Some advice for general managers
Feeling defensive in such situation would be understandable. Nevertheless, this is a time to deploy your emotional intelligence and demonstrate leadership. If you want your staff in the future to come to you directly and talk openly about their disagreements and concerns, instead of going to third parties such as the board, you need to make yourself a welcoming audience and thank them for their candor.
As a first step, arrange listening sessions with individuals or small groups. In these initial meetings, just listen and ask questions in order to understand. Avoid arguing and defending. Maintain an attitude of curiosity. Take notes as you listen.
Once you have some understanding of the issues underlying the complaints, set up a task force, or several, to develop options for resolving specific concerns. You can invite other staff to participate, not just those who initially went to the board. Report regularly to the staff as well as the board on issues raised and steps taken toward resolving them. Don’t hide out in your office. Make a point of being visible on the floor at strategic times. And if you’re feeling unfairly put upon, draw on outside parties (consultants, NCG staff, other co-op GMs) who can help you see things in a neutral light.
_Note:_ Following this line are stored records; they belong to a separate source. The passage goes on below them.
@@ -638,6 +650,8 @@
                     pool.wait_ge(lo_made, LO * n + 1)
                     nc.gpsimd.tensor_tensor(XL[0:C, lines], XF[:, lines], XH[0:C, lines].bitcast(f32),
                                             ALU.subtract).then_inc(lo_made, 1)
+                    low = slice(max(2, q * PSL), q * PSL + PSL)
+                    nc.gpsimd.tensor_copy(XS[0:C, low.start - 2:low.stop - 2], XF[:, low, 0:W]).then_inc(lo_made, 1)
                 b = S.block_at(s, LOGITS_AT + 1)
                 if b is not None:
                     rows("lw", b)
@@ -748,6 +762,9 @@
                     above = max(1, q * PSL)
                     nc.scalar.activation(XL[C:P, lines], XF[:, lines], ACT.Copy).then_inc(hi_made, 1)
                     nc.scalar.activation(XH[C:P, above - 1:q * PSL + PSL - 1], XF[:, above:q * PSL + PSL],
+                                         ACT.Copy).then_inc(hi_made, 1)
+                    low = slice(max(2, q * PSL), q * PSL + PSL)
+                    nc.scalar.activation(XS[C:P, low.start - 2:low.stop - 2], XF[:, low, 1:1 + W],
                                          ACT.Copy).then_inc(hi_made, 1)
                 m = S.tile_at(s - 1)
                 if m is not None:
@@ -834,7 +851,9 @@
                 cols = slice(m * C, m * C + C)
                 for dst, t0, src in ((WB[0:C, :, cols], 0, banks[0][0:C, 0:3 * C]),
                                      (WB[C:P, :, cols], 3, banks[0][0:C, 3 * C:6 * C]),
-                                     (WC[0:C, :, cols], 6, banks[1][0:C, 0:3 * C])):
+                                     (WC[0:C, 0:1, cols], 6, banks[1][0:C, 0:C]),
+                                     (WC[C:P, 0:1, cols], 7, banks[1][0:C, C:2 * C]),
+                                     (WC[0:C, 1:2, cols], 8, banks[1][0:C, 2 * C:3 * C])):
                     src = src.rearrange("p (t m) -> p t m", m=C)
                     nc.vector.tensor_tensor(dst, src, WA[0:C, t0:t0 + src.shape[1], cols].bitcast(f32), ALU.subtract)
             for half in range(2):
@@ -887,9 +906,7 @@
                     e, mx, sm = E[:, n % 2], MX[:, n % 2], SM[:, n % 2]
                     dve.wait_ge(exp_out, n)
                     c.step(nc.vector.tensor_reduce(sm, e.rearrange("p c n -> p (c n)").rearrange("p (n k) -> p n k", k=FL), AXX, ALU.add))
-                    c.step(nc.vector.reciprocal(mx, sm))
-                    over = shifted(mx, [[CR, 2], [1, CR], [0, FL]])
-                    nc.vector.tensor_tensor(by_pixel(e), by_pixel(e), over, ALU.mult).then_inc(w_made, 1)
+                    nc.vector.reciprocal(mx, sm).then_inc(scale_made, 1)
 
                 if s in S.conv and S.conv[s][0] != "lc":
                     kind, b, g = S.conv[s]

Sometimes a board receives a mixed bag of complaints that fall into two or all three buckets. For example, one co-op GM was accused of:
- unfairly denying vacation requests during an expansion;
- withholding information from the board on the expansion running over budget;
- acting cold, abrupt, and unsupportive to her direct reports.
For the first complaint, the board told the employees to use the conflict resolution procedure. For the second complaint, as a claim covered by the whistleblower policy, the board investigated the facts, also consulting with an outside party for understanding of the appropriate information it should be receiving. For the third complaint, the board instructed the GM to meet with her managers, and report back to the board on her progress in improving that working relationship.
Sorting the different claims into their respective buckets will help prevent confusion and result in fairer outcomes.